Provident fund

This query is : Resolved 

24 September 2012 heyy..
Plz tell me regarding the contribution of PF on behalf of Employer..
As it is necessary to pay PF by 20th of next month..
But in case, if employer is deducting PF in FY 2011-12, but employer does nt paid that amount of PF monthly to govt.. and the whole amount of PF paid by employer after 31/03/2012.. What is the the treatment & what is the penalty regarding late payment??

24 September 2012 Section 36:
The deduction of employee's contribution to PF is allowed to employer if the same is deposited by the due date of that particular PF Act,(which is normally 20th of every month)

Section 43B:
The deduction of employer's contribution to PF is allowed in the same FY if such contribution is deposited(including late payments) till the due date of filing the ROI.

However, in csae of Aimil Ltd, delhi HC has passed a judgement stating that section 43B covers the deduction of employee's contribution as well.

The advantage of above mentioned judgement can be taken and accordingly both-employee's & employer's contribution to PF can be allowed to employer, provided they are deposited by due date of ROI(31-July-2012 or 30-Sep-2012, as the case may be).

25 September 2012 thnxx..
& 1 more ques what is the penalty for submittting late amount of PF to govt. by employer??
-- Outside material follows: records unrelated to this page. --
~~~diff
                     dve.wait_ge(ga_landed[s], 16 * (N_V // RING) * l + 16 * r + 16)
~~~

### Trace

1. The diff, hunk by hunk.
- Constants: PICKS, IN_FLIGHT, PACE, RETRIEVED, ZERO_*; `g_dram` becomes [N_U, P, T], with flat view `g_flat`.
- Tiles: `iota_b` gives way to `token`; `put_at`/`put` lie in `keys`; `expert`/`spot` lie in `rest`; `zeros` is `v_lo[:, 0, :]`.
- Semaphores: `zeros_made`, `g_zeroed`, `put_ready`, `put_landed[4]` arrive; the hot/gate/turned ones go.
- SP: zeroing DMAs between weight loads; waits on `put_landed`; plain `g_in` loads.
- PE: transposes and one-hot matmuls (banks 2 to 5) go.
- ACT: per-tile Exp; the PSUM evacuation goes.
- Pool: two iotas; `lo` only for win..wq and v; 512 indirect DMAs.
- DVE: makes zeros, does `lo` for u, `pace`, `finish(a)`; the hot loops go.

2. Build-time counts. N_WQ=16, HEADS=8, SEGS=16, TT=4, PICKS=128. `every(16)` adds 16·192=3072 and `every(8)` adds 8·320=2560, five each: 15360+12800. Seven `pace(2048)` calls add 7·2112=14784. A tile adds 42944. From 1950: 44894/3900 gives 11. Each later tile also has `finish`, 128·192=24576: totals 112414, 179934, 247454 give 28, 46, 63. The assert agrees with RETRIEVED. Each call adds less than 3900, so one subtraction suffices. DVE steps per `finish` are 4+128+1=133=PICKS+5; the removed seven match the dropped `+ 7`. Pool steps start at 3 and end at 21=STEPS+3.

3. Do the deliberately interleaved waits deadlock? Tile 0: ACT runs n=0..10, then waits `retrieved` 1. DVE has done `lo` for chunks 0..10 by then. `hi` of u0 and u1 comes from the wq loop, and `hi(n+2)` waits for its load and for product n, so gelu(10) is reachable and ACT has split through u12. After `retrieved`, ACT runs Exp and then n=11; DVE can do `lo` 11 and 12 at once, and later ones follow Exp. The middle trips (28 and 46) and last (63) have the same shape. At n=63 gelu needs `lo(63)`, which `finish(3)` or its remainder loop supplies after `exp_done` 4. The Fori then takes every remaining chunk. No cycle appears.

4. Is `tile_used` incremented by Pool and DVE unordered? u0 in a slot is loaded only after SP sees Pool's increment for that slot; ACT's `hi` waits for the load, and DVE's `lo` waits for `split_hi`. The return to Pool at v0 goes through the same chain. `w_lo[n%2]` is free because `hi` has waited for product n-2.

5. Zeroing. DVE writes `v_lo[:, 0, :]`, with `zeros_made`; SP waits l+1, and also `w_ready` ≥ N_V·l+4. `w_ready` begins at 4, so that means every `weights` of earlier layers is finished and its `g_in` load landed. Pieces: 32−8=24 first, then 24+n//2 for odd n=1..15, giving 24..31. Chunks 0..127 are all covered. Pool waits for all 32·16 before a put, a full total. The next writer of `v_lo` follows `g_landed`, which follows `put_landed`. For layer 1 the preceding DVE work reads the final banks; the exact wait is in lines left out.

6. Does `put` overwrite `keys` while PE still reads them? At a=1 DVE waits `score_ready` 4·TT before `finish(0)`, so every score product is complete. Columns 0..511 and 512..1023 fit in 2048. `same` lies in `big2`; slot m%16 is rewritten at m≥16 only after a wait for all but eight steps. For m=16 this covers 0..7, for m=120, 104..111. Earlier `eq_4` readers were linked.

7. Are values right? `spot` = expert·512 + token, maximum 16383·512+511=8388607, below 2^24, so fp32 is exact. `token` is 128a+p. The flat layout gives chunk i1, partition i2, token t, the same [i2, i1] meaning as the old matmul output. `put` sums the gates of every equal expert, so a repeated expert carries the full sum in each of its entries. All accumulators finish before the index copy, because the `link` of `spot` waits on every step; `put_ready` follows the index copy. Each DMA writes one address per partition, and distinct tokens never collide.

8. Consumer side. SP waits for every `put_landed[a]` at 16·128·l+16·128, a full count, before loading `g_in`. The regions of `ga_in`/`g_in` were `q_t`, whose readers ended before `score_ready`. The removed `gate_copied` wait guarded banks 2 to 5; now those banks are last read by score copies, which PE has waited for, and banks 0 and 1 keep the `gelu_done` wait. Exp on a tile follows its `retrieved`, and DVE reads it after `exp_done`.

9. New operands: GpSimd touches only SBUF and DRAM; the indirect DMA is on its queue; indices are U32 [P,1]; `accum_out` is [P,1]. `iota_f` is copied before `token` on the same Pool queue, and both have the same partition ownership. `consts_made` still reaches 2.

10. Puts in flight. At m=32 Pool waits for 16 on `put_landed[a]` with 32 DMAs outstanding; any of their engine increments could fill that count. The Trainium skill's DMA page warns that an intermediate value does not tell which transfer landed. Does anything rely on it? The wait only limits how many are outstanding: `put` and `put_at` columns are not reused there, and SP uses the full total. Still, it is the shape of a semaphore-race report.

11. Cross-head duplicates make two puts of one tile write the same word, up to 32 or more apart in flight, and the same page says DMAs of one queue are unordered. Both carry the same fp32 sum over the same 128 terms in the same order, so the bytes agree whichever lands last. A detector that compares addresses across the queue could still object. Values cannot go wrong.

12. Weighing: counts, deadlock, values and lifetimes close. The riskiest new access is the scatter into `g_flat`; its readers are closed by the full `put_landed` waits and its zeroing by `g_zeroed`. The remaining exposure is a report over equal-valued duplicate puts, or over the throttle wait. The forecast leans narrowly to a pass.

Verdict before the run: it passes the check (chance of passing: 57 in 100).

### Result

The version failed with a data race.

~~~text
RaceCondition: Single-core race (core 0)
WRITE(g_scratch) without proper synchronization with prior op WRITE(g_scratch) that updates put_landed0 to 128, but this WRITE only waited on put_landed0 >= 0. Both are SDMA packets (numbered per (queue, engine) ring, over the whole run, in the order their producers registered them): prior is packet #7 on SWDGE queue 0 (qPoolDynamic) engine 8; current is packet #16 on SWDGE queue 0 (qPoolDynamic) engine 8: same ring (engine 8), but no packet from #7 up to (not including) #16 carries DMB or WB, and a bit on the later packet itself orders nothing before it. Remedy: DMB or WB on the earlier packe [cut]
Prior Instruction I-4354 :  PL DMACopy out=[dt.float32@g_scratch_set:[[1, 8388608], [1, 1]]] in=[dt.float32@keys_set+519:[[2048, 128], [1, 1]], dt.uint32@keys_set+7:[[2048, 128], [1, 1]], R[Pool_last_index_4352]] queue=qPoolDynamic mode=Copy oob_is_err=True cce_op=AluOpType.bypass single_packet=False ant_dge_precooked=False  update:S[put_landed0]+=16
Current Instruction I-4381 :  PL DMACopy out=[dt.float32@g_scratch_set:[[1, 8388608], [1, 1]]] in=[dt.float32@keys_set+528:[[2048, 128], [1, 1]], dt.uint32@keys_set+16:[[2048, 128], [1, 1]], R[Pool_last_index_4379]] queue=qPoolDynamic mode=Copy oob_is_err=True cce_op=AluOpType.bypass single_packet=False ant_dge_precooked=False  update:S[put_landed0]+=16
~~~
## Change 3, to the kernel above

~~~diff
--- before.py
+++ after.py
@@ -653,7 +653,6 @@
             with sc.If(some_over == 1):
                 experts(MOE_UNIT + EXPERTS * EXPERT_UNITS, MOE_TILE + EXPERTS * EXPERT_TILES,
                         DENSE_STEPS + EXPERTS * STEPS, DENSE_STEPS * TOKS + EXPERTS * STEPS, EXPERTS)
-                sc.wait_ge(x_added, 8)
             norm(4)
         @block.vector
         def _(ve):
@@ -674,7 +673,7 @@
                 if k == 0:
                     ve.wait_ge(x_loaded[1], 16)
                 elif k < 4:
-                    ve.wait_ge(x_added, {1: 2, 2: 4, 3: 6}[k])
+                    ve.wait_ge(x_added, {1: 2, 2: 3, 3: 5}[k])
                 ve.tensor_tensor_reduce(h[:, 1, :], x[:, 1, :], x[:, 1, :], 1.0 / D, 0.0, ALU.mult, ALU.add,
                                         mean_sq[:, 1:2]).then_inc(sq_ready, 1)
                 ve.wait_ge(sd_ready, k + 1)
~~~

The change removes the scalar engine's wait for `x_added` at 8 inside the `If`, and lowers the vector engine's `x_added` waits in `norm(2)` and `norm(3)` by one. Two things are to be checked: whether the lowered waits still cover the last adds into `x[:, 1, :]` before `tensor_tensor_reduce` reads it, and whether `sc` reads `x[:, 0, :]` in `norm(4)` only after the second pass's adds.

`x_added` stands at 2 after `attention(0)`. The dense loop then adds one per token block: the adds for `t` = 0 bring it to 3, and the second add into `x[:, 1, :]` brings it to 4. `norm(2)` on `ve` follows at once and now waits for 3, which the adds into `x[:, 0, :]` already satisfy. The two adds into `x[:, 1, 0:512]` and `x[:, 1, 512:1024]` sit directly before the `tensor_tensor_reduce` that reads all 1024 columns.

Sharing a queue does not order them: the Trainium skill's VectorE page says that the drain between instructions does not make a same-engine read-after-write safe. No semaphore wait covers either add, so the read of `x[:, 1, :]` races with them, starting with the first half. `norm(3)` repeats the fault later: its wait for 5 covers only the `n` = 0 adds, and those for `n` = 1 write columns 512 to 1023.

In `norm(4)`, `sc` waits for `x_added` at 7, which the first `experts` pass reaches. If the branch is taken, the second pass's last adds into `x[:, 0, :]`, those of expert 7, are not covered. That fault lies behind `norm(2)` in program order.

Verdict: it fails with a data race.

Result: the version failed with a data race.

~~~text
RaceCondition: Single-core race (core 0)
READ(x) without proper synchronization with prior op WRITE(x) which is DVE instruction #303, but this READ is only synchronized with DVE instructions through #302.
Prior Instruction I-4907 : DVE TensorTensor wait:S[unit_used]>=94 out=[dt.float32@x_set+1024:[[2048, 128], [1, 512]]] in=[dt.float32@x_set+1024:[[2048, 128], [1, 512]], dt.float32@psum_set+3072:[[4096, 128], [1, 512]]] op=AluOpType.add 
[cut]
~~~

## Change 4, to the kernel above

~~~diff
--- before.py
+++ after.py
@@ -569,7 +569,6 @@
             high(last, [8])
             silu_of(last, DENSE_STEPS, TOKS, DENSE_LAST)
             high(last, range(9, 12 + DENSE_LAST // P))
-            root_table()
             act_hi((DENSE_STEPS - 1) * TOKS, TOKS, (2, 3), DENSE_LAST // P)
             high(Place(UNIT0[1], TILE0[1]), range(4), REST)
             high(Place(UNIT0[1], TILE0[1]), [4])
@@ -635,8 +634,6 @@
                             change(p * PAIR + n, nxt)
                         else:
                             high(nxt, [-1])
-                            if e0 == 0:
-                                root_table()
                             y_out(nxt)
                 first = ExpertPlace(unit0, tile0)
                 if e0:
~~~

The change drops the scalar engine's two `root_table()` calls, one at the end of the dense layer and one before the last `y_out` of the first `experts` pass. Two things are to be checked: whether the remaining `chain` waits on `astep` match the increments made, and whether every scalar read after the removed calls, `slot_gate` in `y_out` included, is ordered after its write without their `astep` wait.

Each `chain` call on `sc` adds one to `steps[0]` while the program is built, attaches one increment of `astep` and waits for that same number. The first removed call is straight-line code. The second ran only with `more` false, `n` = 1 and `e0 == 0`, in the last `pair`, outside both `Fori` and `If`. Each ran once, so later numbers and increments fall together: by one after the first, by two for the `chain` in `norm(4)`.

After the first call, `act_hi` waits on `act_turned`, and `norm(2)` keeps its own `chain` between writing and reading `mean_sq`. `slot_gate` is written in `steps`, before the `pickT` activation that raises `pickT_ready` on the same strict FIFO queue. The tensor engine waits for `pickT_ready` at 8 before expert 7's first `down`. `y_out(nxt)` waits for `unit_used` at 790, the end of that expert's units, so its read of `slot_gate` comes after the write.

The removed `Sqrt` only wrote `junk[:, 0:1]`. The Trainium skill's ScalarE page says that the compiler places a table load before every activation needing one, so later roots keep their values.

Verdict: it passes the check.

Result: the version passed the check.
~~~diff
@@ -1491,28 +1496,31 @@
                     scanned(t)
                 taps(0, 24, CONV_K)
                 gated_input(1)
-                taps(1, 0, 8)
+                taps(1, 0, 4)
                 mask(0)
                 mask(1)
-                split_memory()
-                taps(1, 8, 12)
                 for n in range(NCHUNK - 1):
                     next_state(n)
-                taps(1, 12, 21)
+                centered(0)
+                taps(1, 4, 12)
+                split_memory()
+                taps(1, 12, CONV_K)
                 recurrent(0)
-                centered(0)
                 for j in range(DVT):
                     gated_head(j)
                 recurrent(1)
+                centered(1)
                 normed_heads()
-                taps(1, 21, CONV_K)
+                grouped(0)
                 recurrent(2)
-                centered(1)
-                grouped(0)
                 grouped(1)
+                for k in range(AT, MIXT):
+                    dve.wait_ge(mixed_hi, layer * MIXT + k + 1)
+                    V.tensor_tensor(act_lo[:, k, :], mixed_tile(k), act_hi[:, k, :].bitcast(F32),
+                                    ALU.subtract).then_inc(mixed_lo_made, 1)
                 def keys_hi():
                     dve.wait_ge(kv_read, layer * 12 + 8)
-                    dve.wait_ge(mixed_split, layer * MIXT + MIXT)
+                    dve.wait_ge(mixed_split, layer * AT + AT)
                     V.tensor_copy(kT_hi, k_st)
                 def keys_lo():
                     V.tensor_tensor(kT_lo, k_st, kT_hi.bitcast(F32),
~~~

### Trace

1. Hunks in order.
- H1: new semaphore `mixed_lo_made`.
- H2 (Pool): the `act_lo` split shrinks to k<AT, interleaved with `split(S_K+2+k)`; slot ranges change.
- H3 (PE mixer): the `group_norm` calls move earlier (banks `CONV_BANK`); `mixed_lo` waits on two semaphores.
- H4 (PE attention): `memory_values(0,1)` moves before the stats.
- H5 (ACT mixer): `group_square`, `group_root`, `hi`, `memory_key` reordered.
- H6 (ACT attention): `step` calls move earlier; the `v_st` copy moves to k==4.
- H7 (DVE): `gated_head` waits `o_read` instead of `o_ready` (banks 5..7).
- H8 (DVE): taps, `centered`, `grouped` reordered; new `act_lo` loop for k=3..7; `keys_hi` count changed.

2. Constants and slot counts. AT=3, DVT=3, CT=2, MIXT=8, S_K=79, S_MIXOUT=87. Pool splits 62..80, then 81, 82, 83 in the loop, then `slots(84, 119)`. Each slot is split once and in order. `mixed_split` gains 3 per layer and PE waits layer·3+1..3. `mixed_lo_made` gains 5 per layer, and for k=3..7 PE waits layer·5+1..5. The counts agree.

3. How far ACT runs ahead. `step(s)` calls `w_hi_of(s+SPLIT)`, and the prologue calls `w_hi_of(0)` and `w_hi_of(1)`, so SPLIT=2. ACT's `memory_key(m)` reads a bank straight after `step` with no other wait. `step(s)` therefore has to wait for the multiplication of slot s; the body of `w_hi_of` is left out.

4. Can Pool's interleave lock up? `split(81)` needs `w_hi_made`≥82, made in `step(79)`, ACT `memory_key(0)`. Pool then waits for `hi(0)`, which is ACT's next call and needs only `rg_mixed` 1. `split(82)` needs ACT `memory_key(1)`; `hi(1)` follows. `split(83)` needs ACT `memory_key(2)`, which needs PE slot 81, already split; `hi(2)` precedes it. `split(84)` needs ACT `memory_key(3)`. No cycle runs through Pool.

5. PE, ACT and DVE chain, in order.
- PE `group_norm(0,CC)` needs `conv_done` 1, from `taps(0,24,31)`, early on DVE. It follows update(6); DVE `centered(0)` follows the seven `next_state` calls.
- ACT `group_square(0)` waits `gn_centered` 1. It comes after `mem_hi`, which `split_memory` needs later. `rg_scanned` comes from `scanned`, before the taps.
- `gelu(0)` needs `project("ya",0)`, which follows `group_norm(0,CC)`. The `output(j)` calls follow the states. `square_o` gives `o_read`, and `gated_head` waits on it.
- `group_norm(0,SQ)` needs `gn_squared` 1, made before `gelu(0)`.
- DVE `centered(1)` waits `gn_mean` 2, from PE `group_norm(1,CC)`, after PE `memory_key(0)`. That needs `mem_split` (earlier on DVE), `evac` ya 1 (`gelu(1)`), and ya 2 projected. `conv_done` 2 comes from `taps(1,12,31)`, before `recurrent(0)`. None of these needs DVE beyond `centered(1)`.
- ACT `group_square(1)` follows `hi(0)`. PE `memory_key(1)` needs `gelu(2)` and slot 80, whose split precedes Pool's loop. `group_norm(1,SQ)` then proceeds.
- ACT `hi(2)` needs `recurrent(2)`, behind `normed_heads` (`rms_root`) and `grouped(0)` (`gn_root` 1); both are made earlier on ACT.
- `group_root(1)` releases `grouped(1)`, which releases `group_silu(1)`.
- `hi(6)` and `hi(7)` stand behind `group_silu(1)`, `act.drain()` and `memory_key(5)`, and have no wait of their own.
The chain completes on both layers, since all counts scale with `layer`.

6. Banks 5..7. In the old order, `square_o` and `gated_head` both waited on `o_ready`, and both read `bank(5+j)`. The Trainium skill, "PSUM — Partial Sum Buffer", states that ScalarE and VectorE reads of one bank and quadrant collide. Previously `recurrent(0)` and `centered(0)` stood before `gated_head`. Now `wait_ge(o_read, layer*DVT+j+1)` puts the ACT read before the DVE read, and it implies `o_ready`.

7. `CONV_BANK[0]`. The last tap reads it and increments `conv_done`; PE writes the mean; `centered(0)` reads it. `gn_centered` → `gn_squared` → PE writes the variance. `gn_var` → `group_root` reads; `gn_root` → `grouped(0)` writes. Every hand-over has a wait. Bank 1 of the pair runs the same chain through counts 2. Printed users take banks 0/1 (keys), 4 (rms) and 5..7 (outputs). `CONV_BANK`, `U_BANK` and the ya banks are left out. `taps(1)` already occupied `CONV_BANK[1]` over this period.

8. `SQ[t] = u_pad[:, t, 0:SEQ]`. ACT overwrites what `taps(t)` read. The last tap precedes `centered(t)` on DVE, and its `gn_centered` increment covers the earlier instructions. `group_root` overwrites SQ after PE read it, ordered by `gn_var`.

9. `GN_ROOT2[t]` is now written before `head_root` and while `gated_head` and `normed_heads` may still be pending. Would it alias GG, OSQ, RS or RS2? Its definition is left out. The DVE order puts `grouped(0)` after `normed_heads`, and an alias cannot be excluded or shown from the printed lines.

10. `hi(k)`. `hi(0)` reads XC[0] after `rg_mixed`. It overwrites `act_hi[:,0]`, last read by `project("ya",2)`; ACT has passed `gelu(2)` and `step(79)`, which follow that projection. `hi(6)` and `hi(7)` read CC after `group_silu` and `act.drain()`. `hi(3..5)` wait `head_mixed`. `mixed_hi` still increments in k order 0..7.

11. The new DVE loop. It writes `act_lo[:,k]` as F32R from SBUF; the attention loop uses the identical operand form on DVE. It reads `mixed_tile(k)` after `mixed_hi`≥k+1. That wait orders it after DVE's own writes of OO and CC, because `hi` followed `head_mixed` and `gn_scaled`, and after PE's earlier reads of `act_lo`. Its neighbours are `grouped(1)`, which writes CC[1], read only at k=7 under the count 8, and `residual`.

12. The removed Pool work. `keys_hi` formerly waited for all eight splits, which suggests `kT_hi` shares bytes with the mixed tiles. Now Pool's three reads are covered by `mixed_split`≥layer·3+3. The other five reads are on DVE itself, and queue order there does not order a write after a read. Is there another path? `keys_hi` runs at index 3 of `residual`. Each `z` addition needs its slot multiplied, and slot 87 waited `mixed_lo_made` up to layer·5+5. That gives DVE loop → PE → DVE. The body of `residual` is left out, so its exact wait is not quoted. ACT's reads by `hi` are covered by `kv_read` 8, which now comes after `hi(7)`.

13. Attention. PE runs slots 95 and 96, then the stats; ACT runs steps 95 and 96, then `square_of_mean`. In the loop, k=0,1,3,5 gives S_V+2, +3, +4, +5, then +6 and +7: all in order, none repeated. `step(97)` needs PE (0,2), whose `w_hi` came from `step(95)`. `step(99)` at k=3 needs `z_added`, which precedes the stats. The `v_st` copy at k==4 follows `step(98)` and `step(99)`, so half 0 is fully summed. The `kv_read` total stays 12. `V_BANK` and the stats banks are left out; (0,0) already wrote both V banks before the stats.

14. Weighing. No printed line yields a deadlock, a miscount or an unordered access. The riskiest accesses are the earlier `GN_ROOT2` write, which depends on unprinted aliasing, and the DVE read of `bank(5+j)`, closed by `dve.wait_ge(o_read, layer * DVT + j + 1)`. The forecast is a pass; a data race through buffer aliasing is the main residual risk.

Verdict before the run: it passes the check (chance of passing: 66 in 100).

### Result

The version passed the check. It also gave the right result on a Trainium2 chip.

10 August 2024 If an employer fails to deposit Provident Fund (PF) contributions within the stipulated time, they can face penalties and interest charges as per the regulations set by the Employees' Provident Fund Organization (EPFO). Here’s a detailed breakdown:

### Penalty and Interest for Late Deposit of PF

1. **Interest on Delayed Payment:**
- **Rate:** The EPFO charges interest on delayed payments of PF contributions at a rate of 12% per annum, compounded monthly. This rate can be subject to changes based on EPFO’s regulations.

2. **Penalty:**
- **Penal Damages:** If the PF contributions are not deposited within the due date, the employer is liable to pay penal damages. The rate of penal damages is as follows:
- **1-2 months:** 5% of the amount of default
- **2-4 months:** 10% of the amount of default
- **4-6 months:** 15% of the amount of default
- **More than 6 months:** 25% of the amount of default

3. **Additional Penalties:**
- **Legal Action:** In cases of persistent default or non-compliance, EPFO can initiate legal action against the employer. This can include prosecution under the provisions of the Employees' Provident Funds and Miscellaneous Provisions Act, 1952.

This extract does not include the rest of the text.